Turkish President Recep Tayyip Erdogan (R) meets with European Council President Donald Tusk in Istanbul, Turkey, on March 4, 2016, as part of negotiations over a deal to curb the massive influx of refugees into Europe. Under the pact, finalized on March 18, Ankara will be obliged to take back all illegal refugees deported from Greece while the EU will accept thousands of Syrian asylum seekers directly from Turkey. (Reuters)

King Abdullah II of Jordan has accused Turkey of exporting terrorists to Europe as part of President Recep Tayyip Erdogan’s “radical” solution to conflicts plaguing the Middle East, a leaked memo shows.

Abdullah made the comment during a meeting with senior US politicians on January 11, The Guardian reported Friday citing leaked notes from the meeting.

"Radicalization was being manufactured in Turkey," the monarch said at the meeting in Congress attended by the chairmen and members of the Senate Intelligence, Foreign Relations and Armed Services Committees, including Senators John McCain and Bob Corker, and Senators Mitch McConnell and Harry Reid, the Senate Majority and Minority leaders respectively.

He regarded as not accidental the presence of terrorists among the scores of refugees fleeing to Europe, adding that “the fact that terrorists are going to Europe is part of Turkish policy and Turkey keeps on getting a slap on the hand, but they are let off the hook.”

Jordan's King Abdullah II (2-R) and US Vice President Joe Biden (2-L) attend a military demonstration at a joint training center in the city of Zarqa, northeast of the Jordan capital Amman, March 10, 2016.
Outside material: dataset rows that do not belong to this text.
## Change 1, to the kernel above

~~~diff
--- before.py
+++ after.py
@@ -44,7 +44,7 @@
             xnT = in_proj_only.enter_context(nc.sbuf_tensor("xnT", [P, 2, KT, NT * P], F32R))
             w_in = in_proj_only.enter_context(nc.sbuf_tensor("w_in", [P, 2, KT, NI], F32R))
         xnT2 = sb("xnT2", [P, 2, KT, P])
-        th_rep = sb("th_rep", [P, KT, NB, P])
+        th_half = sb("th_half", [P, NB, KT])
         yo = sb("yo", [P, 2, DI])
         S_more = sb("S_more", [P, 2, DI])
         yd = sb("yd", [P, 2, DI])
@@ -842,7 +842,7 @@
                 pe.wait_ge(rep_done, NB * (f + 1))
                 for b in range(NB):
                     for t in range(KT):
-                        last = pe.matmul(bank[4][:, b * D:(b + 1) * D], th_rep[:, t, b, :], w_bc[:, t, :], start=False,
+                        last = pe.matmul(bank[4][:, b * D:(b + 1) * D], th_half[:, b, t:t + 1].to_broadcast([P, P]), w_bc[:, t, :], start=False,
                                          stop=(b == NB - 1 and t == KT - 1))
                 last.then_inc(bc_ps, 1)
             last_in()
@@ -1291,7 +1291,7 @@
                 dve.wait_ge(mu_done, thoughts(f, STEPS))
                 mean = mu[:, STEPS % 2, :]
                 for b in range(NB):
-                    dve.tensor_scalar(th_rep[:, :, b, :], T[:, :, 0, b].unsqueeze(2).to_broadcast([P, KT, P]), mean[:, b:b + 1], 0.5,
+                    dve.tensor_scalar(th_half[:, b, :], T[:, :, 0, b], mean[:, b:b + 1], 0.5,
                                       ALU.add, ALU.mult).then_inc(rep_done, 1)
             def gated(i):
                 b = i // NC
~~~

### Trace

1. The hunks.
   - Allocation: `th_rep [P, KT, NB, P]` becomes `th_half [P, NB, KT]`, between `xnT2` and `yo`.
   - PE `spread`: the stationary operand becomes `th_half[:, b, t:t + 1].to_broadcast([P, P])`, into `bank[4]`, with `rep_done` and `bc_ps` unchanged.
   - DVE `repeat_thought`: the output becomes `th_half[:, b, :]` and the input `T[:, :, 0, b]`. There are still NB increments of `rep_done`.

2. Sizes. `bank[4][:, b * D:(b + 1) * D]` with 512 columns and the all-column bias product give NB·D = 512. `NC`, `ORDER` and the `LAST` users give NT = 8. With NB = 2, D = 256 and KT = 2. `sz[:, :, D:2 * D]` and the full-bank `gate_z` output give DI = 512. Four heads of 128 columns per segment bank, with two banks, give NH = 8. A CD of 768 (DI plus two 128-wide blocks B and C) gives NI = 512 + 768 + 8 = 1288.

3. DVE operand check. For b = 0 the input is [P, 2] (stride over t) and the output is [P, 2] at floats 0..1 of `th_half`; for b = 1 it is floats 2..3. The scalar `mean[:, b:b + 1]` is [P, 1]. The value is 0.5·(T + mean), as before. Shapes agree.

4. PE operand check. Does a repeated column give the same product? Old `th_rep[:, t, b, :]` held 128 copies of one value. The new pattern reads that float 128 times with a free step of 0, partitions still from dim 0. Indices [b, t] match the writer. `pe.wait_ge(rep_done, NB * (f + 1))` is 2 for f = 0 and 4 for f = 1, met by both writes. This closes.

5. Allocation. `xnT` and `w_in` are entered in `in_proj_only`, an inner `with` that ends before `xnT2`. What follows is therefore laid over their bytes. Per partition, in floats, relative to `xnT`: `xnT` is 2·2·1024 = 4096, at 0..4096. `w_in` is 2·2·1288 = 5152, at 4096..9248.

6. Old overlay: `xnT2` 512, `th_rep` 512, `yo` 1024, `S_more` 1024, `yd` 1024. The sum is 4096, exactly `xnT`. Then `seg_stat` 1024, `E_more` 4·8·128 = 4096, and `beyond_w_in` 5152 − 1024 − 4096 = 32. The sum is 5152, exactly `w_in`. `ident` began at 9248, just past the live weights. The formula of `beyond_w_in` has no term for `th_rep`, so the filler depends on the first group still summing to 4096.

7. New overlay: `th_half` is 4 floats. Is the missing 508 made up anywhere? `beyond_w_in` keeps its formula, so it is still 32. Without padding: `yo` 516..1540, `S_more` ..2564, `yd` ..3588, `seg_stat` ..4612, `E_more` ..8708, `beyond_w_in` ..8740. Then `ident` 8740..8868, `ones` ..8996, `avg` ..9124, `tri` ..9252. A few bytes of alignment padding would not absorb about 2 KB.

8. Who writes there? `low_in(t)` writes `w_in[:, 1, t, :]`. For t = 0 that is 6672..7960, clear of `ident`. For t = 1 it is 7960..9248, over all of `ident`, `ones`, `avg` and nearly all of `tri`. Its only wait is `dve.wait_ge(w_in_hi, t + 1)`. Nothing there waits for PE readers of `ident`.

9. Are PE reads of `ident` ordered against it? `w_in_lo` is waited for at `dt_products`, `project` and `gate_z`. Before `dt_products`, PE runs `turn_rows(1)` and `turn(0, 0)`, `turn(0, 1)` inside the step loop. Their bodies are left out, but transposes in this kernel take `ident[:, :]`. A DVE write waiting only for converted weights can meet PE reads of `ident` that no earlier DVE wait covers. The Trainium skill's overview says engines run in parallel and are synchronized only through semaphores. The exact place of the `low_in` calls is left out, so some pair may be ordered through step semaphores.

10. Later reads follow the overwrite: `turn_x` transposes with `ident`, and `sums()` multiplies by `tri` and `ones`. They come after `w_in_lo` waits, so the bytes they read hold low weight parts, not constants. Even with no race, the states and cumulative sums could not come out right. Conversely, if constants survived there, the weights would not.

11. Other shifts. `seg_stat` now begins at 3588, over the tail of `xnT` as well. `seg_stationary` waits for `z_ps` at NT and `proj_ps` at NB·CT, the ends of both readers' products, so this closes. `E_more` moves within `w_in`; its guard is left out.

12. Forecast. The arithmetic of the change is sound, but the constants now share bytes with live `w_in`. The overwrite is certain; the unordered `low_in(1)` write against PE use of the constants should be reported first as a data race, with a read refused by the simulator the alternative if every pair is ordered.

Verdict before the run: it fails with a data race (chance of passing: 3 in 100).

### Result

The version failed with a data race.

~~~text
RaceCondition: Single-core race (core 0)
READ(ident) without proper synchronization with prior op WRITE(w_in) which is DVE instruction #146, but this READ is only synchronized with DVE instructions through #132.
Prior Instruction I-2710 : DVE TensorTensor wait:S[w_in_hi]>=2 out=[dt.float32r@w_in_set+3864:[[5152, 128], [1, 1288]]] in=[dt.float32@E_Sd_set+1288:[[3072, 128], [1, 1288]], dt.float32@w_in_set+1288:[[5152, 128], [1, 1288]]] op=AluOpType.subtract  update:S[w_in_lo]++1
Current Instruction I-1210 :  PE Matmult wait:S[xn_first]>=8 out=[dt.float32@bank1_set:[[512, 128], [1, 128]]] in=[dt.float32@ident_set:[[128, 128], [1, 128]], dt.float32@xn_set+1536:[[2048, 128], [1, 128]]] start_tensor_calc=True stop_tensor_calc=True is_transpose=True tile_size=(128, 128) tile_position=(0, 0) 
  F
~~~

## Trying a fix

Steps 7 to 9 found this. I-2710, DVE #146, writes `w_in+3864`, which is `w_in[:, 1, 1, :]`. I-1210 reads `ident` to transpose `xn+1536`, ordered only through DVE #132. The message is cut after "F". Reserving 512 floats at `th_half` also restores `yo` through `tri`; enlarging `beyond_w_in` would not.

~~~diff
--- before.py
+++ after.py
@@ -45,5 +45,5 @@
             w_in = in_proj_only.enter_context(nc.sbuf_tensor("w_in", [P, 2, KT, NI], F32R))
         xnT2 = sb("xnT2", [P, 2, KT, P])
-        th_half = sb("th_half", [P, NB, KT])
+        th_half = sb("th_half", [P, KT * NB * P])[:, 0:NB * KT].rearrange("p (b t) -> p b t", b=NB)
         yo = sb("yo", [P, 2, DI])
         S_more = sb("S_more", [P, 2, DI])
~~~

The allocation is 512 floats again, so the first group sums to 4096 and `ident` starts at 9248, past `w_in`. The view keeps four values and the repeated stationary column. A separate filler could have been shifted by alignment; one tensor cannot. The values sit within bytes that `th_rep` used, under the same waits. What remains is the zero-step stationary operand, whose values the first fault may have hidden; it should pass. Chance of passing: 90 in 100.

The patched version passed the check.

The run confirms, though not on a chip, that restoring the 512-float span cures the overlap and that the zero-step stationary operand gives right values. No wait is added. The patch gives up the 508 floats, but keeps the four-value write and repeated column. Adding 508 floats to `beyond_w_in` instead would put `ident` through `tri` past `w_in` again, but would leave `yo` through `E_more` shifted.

Highlighting Turkey’s role in the five-year-long Syrian crisis that has claimed some 470,000 lives according to the Syrian Center for Policy Research, Abdullah said the Ankara government was “absolutely” buying smuggled oil from Daesh Takfiri terrorists that have been wreaking havoc in the Arab country.

The claims have been backed by aerial footage released by Russia last year that captured long lines of Syrian oil tankers awaiting entrance to Turkey.

The Jordanian king added that besides providing support to certain groups in Syria, Turkey has allowed extremist militants to cross its borders into the war-torn country.

Despite being a member of the so-called US-led coalition against Daesh in Syria and Iraq, strong evidence suggests that Turkey is heavily involved in training and equipping the foreign-backed militants operating in the two Arab countries.

According to Abdullah, Turkey’s support for extremism goes beyond Syria and reaches such African countries as Libya and Somalia.

UK, Israel fueling Syria conflict

Another highlight of the meeting was when Abdullah lambasted Israel for “looking the other way” at the al-Qaida-affiliated al-Nusra Front on the border with Syria, because the Tel Aviv regime deems the Takfiri group “as an opposition to" the Lebanese resistance movement Hezbollah.

The Jordanian king also blew the covers off the involvement of British Special Air Service (SAS) forces in southern Syria.

British special forces (file photo)

He said SAS had helped put together a mechanized battalion of tribal fighters to fight Syrian President Bashar al-Assad’s armed forces.

SAS forces had previously been suspected of dressing as Daesh militants and joining them in the fight against Assad forces.

The barrage of accusations against other countries comes when Jordan itself is suspected of having provided Takfiri militants with training and funds.

UK forces in Libya

King Abdullah also said during the secret briefing that the UK had deployed some 1,000 special forces to Libya to allegedly fight Daesh. The terror group has seized several oil fields in the country engulfed by a civil war since the 2011 ouster of former dictator Muammar Gaddafi.